Laura ngeliatin drama percintaan, dan nadanya santai banget. "Gimana ya? Tiduran sambil nonton aja. Pokoknya, saya bisa nerima pertanyaan kamu kapan aja kok."
Ngeliat Laura kooperatif, kepala sekolah diem-diem nghela napas lega. "Oh, bagus."
"Ngomong-ngomong, Lin, kapan kamu masuk sekolah lagi?"
Laura ngeliatin kalender. "Lusa."
Tapi, setelah nonton satu atau dua episode, matahari terbenam di cakrawala dan ngewarnain tipis warna merah di kejauhan.
Marcus khusus minta lembar jawaban Laura ke sekolah. Setelah baca soal ujian, dia buka pintu kamar dan senyum. "Tuan Lin beneran jago nebak, kayak dewa."
Laura tiduran santai di kasur, megang anggur di tangannya, dan noleh karena suara itu. "Hmm?"
Marcus maju dan nyubit lembut pipi Laura yang makin berisi. "Perkiraan nilainya lumayan, tapi gak nyangka bakal kayak dewa."
Laura ngerti. Dia ketawa, alisnya melengkung. "Ya gitu deh, peringkat ketiga di dunia."
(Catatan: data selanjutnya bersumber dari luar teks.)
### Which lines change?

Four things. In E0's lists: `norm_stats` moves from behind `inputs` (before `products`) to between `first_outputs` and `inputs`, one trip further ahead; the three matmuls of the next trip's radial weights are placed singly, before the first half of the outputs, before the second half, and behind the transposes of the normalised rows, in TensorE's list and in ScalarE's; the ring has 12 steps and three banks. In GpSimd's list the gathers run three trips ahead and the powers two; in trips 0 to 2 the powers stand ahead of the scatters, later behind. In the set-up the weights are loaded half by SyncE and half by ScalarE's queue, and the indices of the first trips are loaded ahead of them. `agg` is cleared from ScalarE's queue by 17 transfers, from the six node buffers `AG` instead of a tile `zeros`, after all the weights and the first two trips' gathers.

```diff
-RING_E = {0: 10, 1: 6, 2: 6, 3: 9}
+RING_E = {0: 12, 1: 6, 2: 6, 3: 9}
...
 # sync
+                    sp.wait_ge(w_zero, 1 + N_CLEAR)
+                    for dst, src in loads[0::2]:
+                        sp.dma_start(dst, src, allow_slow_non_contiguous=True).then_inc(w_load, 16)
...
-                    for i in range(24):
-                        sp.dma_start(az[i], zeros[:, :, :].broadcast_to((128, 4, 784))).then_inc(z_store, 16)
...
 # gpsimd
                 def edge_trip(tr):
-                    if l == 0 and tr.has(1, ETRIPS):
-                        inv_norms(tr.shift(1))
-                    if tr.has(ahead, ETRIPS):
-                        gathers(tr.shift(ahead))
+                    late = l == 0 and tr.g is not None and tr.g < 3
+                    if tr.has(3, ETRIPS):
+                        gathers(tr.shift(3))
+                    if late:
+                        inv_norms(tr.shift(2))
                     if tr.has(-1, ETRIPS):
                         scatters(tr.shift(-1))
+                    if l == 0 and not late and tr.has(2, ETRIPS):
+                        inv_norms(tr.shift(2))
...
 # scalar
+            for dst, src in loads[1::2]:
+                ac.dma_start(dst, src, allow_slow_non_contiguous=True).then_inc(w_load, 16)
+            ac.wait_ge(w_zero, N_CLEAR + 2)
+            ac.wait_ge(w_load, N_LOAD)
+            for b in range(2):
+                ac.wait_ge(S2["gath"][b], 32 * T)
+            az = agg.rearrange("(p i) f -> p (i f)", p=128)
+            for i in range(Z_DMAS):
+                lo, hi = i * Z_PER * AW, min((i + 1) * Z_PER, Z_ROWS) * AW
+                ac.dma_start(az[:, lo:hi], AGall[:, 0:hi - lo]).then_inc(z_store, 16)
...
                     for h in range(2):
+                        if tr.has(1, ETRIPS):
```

Sementara itu, Sekolah Menengah Swasta Linguang baru selesai.
"Masih, masih."
Apa yang ditemuin, Xu Feifei dengan semangat nemuin Lily yang lagi mandi di sinar matahari di kelas buat beres-beres: "Liat deh di bawah!"
Mata Lily bingung, masih megang tas sekolah di tangannya. Xu Feifei narik tangannya dengan semangat dan nyeret dia ke koridor buat ngeliat ke bawah.
Xu Feifei jinjit dan nunjuk ke beberapa orang di gerbang sekolah. "Liat, mereka itu guru dari Universitas Ibukota. Menurutmu mereka bakal datang nemuin kamu gak sih?!"